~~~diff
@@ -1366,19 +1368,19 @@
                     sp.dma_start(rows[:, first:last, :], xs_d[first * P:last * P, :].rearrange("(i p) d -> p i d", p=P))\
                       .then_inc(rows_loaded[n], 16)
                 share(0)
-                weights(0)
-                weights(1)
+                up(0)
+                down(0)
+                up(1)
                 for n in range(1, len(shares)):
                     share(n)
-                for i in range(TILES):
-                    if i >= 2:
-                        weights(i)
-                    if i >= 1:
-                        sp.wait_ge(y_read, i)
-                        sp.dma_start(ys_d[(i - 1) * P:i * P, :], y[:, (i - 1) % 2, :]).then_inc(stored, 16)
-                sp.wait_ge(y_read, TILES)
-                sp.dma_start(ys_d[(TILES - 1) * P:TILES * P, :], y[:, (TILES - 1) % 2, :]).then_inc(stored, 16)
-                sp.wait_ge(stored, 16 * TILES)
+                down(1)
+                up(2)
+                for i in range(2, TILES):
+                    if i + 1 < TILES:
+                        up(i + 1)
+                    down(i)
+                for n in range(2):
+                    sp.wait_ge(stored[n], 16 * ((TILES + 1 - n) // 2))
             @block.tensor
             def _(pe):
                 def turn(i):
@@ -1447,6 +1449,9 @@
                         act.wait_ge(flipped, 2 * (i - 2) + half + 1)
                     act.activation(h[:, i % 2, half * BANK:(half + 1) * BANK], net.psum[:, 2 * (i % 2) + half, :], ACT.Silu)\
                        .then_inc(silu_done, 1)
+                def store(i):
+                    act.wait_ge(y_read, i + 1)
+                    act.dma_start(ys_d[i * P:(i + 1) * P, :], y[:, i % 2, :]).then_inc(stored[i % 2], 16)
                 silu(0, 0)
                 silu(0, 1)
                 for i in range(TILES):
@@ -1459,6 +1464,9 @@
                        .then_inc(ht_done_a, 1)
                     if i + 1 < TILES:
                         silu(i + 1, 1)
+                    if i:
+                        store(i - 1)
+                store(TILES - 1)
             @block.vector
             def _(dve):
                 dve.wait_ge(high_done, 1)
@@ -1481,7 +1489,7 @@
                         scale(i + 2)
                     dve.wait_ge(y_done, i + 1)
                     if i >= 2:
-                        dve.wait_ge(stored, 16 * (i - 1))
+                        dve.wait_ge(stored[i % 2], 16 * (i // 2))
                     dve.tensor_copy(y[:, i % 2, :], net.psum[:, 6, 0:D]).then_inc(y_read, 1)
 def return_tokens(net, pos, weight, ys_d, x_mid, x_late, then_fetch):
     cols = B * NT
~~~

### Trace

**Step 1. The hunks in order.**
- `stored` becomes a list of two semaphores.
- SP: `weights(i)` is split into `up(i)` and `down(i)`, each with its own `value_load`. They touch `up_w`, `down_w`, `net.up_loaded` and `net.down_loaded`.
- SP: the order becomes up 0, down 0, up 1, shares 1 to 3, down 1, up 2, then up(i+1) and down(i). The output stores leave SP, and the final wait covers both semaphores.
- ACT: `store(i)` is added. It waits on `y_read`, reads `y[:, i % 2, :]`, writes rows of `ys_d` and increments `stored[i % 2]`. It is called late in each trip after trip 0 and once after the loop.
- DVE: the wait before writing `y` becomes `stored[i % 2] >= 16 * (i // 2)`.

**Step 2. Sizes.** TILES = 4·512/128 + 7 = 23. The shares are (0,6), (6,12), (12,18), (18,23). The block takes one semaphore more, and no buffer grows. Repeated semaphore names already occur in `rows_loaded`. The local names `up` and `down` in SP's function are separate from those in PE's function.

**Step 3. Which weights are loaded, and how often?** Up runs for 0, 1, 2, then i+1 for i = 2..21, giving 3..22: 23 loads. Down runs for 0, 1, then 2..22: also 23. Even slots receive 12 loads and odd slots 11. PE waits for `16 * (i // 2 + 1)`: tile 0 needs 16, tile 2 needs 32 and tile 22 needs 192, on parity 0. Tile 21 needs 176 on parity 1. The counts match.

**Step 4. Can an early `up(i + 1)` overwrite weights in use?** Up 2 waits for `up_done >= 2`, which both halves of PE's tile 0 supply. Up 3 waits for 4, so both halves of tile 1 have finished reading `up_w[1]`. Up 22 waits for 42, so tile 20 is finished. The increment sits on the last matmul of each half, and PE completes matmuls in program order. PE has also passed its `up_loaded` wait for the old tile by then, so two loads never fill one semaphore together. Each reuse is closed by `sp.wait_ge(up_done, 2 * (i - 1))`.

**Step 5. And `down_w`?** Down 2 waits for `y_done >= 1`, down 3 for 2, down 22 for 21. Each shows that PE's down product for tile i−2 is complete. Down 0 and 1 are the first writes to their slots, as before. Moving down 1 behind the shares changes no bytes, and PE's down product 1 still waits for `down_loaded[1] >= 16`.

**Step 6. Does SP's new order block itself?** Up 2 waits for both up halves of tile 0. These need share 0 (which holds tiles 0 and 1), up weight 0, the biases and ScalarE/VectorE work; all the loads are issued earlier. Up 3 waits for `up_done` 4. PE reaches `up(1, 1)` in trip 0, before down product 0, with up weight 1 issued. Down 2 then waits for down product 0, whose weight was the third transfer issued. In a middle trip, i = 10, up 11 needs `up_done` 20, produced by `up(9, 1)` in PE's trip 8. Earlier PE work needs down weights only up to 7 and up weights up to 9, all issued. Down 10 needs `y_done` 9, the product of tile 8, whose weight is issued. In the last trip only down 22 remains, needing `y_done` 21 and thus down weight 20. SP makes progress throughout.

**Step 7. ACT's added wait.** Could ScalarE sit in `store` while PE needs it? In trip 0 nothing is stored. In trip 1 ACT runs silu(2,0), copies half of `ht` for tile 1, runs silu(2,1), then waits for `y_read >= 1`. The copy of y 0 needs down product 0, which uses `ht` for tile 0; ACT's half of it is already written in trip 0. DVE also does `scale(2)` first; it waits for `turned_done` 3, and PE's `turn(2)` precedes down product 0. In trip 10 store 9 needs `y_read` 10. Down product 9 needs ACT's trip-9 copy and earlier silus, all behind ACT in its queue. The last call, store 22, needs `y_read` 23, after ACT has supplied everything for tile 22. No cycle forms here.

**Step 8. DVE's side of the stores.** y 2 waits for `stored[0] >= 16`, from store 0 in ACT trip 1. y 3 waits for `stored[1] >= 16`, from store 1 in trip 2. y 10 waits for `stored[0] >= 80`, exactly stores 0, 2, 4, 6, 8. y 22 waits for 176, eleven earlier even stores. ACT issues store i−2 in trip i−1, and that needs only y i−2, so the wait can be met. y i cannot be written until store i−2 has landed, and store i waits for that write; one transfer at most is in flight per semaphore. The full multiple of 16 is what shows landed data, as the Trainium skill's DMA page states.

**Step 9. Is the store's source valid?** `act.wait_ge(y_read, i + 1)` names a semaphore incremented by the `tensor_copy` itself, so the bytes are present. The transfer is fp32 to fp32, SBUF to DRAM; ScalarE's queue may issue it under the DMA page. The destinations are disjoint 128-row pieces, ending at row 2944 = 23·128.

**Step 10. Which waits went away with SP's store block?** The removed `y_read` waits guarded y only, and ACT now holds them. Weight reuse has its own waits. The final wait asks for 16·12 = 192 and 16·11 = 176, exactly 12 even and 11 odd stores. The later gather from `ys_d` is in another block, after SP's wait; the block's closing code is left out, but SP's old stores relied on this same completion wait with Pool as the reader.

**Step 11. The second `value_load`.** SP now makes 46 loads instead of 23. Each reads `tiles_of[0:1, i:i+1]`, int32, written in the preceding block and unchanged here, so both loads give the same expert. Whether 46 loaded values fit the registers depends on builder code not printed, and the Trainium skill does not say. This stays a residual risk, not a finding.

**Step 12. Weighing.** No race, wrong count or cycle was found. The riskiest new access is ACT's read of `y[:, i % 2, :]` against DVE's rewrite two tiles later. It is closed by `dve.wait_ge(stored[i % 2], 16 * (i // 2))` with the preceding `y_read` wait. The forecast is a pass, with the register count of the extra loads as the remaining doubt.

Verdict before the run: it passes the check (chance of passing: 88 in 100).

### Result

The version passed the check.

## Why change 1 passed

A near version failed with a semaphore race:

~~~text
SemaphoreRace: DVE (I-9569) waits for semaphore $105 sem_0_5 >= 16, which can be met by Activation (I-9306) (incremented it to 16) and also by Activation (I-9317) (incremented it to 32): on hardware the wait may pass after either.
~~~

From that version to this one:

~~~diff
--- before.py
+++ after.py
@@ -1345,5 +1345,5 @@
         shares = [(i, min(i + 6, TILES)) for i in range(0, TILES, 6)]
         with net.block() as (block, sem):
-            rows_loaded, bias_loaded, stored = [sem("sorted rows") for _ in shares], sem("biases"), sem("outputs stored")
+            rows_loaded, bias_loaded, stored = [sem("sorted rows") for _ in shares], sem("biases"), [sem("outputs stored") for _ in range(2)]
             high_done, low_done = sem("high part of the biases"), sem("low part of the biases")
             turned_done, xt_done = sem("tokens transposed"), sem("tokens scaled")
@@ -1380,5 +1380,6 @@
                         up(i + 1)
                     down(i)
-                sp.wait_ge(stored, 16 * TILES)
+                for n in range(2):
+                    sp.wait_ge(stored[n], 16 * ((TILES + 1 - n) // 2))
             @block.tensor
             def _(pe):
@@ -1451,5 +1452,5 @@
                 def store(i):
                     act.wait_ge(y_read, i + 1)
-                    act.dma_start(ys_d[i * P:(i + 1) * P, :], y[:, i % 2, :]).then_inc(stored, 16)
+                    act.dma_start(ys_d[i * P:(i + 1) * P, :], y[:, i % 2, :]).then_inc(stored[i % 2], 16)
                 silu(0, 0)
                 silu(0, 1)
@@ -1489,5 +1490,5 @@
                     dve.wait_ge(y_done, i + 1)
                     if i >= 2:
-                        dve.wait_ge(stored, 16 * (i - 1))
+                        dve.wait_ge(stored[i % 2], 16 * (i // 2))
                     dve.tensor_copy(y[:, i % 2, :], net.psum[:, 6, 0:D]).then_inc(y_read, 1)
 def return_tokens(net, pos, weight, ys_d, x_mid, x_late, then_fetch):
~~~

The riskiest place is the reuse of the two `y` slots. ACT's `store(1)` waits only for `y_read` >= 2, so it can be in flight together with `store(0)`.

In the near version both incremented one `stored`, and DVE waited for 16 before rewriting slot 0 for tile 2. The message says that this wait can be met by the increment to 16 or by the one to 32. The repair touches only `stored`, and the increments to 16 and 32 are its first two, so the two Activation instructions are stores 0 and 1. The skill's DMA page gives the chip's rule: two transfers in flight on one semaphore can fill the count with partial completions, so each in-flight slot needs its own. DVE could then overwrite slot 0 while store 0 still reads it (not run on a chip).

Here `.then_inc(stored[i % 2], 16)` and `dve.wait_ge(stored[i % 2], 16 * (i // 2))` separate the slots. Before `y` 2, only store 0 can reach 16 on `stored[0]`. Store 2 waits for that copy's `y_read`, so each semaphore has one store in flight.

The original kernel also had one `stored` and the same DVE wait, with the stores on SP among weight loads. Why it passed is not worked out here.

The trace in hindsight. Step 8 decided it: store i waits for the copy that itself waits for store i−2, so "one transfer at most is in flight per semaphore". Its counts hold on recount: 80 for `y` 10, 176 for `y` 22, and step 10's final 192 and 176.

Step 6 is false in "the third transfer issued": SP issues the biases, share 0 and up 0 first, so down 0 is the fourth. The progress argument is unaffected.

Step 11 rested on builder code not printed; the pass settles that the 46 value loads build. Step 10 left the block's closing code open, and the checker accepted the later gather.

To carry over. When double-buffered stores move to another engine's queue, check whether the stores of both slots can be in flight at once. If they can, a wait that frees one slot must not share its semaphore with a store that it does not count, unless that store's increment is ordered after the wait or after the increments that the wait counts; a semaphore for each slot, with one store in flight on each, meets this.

* ASSIGNMENT
What lines above contain the word "writes"? Please copy each one.

* RESULT OF THE TASK
- ACT: `store(i)` is added. It waits on `y_read`, reads `y[:, i % 2, :]`, writes rows of `ys_d` and increments `stored[i % 2]`. It is called late in each trip after trip 0 and once after the loop.
**Step 5. And `down_w`?** Down 2 waits for `y_done >= 1`, down 3 for 2, down 22 for 21. Each shows that PE's down product for tile i−2 is complete. Down 0 and 1 are the first writes to their slots, as before. Moving down 1 behind the shares changes no bytes, and PE's down product 1 still waits for `down_loaded[1] >= 16`.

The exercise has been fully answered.